§ **WHAT YOU SHOULD DO**: Please go line by line through the material and copy each one containing the word "vproj".

§ **RECORD EXTRACTS**:
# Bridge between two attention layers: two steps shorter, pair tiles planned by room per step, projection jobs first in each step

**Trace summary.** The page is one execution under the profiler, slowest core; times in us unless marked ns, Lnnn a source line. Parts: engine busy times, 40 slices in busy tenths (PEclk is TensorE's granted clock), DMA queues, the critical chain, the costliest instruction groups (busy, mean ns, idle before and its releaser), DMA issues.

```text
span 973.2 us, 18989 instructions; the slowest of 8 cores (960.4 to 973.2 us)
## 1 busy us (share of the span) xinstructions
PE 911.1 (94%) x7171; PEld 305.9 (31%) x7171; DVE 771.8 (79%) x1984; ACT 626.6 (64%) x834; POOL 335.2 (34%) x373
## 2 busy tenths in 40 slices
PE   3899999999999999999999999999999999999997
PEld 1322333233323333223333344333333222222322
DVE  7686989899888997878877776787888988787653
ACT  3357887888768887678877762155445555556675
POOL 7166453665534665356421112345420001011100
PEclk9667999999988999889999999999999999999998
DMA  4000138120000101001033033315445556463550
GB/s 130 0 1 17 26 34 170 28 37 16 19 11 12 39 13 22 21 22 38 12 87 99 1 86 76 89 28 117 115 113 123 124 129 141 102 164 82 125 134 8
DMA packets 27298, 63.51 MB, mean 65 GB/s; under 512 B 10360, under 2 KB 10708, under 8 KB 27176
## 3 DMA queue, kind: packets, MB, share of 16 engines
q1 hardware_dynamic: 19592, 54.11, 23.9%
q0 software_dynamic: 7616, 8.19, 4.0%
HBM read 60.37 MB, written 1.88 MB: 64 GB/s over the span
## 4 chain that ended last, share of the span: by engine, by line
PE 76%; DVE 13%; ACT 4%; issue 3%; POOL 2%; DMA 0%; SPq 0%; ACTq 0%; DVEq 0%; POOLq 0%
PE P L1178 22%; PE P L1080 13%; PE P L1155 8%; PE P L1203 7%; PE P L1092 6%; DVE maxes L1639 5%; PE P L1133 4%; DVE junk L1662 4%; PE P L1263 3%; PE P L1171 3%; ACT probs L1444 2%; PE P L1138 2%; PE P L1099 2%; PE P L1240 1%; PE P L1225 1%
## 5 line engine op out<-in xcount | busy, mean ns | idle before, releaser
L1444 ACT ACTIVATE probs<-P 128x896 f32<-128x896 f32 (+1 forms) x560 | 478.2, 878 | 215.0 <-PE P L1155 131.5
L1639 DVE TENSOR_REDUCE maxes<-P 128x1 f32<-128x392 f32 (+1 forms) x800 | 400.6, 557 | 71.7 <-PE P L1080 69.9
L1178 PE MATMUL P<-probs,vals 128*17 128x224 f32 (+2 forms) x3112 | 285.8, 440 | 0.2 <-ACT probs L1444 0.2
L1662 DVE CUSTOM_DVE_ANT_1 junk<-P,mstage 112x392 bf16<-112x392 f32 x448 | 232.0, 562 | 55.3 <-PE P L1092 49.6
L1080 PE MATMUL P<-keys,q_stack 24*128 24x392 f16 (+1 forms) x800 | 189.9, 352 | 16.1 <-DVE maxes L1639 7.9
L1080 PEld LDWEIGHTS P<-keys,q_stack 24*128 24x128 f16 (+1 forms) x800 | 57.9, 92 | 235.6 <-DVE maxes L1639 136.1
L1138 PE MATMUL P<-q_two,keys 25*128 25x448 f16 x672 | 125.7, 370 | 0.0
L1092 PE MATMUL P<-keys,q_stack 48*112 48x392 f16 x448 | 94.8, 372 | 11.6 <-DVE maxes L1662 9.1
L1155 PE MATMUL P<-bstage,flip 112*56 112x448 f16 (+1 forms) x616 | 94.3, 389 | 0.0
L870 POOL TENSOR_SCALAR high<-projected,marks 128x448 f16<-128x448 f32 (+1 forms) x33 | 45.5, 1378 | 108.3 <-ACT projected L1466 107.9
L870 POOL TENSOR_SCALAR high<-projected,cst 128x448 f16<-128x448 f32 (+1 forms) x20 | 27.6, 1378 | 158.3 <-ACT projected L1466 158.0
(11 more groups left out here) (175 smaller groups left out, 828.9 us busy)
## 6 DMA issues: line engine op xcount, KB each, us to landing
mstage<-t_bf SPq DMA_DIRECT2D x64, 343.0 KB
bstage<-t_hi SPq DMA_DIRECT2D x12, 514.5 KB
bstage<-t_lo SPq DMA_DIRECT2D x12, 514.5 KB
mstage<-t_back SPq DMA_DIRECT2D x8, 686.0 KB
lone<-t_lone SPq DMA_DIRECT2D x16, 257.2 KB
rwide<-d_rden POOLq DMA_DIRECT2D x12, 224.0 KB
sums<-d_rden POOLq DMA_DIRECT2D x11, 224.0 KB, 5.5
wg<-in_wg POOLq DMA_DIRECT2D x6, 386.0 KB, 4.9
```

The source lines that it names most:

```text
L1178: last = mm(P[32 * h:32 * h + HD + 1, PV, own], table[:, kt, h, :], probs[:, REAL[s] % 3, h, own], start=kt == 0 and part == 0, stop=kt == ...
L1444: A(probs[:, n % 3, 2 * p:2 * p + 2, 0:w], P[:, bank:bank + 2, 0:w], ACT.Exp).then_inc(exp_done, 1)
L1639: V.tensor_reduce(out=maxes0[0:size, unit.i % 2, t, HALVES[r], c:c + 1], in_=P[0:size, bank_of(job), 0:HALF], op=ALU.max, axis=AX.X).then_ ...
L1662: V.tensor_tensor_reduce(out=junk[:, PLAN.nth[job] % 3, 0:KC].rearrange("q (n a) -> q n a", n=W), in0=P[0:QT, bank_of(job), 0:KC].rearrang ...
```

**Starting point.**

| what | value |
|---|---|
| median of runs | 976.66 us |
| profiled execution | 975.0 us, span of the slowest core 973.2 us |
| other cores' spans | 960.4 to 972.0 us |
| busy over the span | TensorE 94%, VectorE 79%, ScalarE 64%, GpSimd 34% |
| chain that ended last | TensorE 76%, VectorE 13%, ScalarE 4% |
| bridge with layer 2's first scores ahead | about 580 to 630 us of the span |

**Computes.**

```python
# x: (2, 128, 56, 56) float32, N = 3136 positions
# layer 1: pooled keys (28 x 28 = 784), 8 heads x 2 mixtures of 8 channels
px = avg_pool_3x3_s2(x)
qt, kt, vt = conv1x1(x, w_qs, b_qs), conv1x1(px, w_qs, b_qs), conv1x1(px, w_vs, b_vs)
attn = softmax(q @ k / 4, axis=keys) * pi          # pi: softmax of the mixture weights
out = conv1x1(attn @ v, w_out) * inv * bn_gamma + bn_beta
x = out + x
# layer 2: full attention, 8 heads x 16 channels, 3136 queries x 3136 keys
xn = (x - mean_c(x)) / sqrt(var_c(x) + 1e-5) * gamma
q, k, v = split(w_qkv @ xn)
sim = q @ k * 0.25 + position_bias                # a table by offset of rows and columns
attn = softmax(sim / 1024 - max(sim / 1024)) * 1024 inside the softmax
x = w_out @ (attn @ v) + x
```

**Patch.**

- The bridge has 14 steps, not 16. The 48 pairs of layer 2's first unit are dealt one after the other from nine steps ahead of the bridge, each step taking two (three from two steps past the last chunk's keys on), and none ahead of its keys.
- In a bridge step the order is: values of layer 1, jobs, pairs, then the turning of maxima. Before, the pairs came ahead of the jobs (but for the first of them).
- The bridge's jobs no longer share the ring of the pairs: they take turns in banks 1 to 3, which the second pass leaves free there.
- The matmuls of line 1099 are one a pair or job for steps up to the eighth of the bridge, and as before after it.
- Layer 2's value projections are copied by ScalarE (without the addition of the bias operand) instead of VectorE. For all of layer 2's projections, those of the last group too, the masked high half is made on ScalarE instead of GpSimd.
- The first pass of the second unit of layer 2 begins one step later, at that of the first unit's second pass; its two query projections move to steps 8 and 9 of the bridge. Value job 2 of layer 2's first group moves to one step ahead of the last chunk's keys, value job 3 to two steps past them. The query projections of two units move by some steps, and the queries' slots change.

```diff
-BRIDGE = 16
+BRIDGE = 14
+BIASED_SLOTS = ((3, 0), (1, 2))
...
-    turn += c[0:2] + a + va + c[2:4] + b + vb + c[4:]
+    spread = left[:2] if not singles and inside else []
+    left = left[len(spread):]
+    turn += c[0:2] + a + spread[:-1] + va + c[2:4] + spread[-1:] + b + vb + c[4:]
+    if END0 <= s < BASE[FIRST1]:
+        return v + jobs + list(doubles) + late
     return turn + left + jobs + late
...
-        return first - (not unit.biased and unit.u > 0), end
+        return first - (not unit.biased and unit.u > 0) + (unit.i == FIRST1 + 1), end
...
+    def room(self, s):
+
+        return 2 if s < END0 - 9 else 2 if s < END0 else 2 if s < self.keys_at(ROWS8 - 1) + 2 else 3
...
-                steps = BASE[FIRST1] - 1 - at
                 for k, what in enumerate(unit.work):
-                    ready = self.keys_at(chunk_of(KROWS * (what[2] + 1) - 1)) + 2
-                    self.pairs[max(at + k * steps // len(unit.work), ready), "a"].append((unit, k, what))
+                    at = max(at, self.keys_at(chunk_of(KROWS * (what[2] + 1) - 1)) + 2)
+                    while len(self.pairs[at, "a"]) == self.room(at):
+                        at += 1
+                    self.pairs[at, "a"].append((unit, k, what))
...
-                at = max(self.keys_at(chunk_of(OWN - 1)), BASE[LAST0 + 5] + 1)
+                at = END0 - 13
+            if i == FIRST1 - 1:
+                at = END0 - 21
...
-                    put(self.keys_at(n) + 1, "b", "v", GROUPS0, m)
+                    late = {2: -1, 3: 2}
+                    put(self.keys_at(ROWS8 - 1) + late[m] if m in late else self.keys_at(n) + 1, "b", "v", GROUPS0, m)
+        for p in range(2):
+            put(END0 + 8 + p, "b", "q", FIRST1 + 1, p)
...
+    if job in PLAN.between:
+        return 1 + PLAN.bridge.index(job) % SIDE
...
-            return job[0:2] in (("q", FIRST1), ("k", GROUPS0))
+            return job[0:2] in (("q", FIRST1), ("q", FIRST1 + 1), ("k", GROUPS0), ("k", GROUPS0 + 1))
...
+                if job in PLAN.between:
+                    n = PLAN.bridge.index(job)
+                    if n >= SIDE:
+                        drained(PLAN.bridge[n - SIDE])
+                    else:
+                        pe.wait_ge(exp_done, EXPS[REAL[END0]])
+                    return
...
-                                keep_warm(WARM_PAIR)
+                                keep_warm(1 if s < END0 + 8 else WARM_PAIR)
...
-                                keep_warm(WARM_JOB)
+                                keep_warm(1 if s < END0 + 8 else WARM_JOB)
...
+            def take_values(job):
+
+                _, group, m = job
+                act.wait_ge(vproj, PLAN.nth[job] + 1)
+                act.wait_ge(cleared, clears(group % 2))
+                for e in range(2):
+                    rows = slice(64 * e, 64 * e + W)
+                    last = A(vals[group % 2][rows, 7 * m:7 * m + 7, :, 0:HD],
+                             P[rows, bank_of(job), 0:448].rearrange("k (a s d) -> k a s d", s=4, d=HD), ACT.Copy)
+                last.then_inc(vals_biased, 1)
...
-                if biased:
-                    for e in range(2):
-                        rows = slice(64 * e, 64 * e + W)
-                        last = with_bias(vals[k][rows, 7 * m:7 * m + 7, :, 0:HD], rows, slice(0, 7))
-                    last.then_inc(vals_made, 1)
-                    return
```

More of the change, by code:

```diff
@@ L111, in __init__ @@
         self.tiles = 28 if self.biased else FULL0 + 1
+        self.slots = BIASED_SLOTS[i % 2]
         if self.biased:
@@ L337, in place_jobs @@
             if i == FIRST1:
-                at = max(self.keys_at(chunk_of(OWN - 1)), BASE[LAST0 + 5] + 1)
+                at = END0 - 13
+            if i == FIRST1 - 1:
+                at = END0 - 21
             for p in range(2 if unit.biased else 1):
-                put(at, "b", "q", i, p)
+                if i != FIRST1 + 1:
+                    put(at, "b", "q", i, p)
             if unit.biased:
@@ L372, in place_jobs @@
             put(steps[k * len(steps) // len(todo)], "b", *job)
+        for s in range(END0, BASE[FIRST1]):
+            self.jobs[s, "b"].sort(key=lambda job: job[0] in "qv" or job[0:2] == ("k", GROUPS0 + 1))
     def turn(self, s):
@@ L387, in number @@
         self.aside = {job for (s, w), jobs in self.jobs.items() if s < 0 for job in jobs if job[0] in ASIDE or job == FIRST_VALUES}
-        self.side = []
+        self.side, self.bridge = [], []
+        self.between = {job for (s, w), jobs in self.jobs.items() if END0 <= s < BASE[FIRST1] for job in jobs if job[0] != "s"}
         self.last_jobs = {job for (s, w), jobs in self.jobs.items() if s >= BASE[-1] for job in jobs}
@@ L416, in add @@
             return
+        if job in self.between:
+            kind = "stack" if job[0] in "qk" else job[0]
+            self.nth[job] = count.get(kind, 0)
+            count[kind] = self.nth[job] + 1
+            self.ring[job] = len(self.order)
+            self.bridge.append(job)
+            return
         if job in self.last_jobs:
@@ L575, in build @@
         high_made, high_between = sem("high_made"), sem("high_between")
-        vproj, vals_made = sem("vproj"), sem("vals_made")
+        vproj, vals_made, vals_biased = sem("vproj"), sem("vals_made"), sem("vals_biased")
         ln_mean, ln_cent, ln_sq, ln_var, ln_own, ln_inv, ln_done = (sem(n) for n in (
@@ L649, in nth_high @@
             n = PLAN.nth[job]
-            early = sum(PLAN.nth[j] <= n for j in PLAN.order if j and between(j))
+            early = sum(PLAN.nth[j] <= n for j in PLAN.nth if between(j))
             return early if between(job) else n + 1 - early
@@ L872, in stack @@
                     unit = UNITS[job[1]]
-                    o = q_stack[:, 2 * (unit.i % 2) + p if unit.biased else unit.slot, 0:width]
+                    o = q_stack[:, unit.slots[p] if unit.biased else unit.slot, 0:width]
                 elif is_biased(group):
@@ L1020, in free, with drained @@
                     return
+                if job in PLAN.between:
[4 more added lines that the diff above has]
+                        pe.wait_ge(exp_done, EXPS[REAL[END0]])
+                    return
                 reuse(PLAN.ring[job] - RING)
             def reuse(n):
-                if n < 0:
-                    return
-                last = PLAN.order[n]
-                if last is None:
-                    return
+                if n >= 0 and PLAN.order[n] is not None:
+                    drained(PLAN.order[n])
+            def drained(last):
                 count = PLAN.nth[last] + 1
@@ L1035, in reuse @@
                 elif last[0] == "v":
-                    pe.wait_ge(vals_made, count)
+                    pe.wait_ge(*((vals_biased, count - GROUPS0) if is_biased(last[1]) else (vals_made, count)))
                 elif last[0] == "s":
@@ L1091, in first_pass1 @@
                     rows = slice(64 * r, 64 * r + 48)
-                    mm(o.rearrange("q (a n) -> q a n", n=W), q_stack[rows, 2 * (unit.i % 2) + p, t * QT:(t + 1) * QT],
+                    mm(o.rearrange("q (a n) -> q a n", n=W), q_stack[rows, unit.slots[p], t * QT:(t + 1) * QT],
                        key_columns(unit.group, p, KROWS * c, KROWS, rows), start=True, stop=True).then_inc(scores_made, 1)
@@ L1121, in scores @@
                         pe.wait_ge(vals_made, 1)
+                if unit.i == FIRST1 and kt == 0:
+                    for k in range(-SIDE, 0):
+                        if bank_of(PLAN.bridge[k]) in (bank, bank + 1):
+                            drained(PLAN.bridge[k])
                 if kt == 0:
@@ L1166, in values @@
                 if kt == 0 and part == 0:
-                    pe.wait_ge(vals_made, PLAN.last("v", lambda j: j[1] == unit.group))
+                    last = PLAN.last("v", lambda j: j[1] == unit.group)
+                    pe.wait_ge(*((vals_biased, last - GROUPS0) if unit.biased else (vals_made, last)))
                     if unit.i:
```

§ **ANSWER SECTION**:
+                act.wait_ge(vproj, PLAN.nth[job] + 1)
-        vproj, vals_made = sem("vproj"), sem("vals_made")
+        vproj, vals_made, vals_biased = sem("vproj"), sem("vals_made"), sem("vals_biased")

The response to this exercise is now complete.